== What to produce ==
Filter these entries, keeping only lines that hold the word "relu".

== Stored data entries ==
╭──

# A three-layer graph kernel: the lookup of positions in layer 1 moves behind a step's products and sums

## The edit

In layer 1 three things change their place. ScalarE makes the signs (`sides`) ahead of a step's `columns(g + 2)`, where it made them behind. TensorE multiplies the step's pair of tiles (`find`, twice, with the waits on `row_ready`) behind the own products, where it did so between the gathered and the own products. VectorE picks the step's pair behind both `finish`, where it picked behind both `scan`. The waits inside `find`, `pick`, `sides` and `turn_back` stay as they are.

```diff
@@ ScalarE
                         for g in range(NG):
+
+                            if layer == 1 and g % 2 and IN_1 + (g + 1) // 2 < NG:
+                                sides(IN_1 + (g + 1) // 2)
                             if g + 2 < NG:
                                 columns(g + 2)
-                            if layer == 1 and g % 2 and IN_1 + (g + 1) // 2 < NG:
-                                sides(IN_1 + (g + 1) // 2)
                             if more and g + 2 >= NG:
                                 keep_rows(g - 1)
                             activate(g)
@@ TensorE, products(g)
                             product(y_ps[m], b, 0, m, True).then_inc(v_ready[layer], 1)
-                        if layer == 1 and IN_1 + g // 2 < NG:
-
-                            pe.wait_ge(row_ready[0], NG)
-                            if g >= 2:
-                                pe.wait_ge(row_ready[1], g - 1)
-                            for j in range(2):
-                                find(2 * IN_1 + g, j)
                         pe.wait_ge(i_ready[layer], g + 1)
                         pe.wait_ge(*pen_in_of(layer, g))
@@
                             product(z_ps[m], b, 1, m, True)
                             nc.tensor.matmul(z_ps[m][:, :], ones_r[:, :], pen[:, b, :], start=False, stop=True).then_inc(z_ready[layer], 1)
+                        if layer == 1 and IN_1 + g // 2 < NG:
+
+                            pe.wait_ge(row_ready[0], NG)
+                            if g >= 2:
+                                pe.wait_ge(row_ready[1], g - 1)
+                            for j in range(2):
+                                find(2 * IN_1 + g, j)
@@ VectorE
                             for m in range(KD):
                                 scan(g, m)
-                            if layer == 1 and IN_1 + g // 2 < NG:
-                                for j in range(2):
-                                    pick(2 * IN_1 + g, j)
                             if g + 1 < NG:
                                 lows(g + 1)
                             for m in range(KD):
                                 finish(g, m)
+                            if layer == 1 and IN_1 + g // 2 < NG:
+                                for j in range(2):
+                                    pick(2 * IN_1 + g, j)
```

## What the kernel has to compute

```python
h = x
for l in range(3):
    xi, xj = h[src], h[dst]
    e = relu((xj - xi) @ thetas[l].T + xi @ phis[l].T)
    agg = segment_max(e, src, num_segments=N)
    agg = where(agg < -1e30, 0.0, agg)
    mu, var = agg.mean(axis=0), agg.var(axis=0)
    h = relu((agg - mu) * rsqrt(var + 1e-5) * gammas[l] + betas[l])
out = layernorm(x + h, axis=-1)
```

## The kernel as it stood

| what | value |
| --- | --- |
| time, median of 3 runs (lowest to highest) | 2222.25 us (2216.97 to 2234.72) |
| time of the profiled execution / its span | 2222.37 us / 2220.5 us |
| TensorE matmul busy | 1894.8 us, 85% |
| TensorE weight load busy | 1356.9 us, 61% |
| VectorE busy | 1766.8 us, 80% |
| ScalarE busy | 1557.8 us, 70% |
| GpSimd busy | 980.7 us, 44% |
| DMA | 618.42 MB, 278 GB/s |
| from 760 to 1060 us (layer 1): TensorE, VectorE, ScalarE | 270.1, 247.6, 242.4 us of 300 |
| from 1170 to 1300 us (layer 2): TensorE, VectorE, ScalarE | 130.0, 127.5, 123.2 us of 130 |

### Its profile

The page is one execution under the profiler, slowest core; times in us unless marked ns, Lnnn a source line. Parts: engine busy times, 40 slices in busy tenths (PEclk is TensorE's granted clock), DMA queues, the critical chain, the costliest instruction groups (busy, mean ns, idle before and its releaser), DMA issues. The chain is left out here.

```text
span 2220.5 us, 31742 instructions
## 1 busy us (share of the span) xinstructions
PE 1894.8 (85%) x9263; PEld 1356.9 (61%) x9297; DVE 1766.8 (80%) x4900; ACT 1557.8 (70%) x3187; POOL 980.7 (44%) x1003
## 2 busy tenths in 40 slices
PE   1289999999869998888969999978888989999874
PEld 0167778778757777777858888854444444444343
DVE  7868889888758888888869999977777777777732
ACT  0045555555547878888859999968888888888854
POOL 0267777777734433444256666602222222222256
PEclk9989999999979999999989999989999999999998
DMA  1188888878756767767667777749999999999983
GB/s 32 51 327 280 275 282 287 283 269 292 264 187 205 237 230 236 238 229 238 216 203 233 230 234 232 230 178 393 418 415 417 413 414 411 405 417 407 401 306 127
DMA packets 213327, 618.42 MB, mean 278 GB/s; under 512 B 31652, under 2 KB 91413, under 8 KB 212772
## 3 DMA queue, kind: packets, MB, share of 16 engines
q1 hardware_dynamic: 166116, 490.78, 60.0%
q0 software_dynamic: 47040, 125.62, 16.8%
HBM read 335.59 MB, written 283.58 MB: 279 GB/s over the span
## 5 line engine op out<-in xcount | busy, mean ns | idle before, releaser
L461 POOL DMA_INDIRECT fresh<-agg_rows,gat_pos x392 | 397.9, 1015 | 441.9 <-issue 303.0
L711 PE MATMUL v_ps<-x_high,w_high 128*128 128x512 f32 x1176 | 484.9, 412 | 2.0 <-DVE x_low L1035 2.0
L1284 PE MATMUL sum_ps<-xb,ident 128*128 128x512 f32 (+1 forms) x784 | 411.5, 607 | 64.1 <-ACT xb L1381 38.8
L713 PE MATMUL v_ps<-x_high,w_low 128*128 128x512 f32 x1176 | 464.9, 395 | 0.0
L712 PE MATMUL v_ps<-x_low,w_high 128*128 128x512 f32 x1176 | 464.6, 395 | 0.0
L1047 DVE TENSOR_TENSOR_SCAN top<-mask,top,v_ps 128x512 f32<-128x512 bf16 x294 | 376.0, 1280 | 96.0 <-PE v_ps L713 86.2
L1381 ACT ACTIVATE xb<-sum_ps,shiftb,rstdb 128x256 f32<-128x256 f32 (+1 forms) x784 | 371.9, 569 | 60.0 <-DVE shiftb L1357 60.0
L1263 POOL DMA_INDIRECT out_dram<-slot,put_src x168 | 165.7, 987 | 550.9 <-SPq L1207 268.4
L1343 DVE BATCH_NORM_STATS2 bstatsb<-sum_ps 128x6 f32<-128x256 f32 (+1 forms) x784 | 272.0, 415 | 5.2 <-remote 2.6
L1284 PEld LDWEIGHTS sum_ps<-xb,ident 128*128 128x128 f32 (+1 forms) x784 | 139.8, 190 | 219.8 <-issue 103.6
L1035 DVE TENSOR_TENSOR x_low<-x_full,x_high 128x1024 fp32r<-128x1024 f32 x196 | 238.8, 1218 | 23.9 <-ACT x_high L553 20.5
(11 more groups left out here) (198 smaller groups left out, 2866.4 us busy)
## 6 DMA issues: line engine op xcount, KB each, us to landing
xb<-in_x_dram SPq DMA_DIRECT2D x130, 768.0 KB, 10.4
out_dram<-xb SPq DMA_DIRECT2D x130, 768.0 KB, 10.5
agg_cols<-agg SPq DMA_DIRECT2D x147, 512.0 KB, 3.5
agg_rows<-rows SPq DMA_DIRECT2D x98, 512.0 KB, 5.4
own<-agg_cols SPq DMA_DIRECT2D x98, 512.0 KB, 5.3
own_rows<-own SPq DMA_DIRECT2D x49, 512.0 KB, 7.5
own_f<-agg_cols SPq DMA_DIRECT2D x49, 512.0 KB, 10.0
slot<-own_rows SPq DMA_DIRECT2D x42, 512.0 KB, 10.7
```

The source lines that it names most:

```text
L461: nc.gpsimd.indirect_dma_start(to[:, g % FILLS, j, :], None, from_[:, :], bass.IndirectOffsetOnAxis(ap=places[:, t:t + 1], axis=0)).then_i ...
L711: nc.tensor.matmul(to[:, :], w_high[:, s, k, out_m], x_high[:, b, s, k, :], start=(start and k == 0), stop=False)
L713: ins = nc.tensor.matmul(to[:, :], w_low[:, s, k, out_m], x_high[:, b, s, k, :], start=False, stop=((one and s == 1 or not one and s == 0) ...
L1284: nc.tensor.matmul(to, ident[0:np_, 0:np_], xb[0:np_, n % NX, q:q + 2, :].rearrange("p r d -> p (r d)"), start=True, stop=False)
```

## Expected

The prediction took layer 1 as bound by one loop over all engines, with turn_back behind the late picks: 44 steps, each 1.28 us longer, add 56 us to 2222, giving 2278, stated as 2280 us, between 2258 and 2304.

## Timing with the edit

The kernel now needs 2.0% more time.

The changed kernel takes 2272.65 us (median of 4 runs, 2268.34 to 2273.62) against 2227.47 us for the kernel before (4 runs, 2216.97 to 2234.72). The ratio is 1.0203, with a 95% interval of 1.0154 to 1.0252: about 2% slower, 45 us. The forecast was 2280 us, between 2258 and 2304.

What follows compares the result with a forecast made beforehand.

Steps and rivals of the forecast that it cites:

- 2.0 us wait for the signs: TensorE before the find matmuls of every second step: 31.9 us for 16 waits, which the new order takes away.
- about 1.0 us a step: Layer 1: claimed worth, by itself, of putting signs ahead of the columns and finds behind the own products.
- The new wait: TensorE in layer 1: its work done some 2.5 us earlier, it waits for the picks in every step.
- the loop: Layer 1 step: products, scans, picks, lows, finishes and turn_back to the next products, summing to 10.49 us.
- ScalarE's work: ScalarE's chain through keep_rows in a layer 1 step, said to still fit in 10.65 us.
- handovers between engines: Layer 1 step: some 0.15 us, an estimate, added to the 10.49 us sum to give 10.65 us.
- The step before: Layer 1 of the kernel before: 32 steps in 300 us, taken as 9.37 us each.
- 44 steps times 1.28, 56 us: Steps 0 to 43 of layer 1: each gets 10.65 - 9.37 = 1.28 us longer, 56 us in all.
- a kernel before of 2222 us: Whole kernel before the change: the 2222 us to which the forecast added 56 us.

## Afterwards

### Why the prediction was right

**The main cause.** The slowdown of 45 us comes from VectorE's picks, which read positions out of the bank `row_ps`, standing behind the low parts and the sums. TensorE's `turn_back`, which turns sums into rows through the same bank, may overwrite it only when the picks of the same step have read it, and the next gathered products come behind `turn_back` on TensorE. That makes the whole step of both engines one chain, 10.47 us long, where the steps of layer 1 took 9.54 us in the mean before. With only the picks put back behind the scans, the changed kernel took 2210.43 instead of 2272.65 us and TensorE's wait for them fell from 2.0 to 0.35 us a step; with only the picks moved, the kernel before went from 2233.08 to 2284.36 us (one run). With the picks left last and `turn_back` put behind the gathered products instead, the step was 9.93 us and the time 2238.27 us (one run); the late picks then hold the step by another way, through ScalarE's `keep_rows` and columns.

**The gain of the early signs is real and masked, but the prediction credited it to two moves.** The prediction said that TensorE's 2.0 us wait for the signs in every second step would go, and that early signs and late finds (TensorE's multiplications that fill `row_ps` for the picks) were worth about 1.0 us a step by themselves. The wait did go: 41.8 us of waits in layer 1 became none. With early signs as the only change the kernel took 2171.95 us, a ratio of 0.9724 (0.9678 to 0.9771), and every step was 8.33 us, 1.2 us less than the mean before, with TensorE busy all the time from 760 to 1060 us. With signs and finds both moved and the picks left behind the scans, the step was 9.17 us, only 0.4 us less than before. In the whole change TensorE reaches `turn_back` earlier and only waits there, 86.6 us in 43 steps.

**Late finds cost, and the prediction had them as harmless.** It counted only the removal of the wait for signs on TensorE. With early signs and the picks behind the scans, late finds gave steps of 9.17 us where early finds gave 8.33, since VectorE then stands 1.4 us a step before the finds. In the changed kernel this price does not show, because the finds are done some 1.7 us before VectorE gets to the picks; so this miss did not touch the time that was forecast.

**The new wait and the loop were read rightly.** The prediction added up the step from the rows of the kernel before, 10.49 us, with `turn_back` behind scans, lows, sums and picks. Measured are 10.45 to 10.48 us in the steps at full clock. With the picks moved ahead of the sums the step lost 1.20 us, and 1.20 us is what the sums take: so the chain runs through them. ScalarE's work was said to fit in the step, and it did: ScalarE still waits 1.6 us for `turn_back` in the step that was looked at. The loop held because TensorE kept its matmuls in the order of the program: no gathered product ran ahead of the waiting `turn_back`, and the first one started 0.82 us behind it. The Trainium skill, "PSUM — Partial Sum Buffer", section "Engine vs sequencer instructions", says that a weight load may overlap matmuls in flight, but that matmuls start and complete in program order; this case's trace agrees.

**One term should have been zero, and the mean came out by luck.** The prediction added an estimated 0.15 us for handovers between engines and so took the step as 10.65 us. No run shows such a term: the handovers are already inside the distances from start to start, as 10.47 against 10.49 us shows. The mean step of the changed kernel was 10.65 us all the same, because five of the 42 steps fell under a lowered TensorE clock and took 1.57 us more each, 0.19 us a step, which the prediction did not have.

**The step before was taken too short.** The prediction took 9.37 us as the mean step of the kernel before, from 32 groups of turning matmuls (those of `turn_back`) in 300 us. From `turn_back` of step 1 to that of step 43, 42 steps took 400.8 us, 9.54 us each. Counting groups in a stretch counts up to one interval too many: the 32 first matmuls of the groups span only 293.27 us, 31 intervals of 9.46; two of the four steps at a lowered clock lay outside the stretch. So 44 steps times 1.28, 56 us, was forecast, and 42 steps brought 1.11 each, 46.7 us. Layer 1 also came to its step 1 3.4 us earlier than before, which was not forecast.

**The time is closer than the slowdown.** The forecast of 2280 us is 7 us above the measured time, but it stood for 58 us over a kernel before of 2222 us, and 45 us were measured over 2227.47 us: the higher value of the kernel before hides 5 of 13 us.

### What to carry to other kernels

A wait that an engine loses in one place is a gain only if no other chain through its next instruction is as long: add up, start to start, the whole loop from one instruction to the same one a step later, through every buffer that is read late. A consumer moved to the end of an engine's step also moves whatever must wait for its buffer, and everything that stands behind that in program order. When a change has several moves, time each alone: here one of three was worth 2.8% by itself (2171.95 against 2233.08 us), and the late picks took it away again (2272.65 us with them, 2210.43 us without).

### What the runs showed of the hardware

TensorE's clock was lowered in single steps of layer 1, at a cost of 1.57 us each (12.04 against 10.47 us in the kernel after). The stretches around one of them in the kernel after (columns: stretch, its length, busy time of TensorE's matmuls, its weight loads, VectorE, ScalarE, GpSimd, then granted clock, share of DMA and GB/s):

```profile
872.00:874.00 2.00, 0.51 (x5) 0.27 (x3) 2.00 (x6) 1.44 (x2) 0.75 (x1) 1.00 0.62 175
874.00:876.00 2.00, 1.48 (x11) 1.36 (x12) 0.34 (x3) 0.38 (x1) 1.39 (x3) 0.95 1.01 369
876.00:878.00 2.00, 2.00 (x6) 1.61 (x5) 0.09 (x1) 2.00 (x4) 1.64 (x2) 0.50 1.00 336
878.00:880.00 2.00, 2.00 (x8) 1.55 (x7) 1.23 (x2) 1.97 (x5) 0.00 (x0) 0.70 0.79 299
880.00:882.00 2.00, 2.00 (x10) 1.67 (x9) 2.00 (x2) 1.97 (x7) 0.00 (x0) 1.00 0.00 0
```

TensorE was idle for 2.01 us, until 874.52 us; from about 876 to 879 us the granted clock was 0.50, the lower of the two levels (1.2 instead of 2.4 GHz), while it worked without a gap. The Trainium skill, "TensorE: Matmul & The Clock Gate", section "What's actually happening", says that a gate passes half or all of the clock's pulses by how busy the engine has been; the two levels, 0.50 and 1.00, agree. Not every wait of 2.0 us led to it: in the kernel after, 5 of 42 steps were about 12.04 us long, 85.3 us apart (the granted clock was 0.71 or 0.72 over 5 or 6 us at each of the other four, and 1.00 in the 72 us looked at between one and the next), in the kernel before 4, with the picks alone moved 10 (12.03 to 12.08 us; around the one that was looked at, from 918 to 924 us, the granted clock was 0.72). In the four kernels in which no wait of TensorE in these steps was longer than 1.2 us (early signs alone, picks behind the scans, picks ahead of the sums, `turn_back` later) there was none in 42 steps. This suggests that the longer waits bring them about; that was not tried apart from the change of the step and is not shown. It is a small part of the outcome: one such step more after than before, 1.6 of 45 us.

╰──

== Result of this exercise ==
    e = relu((xj - xi) @ thetas[l].T + xi @ phis[l].T)
    h = relu((agg - mu) * rsqrt(var + 1e-5) * gammas[l] + betas[l])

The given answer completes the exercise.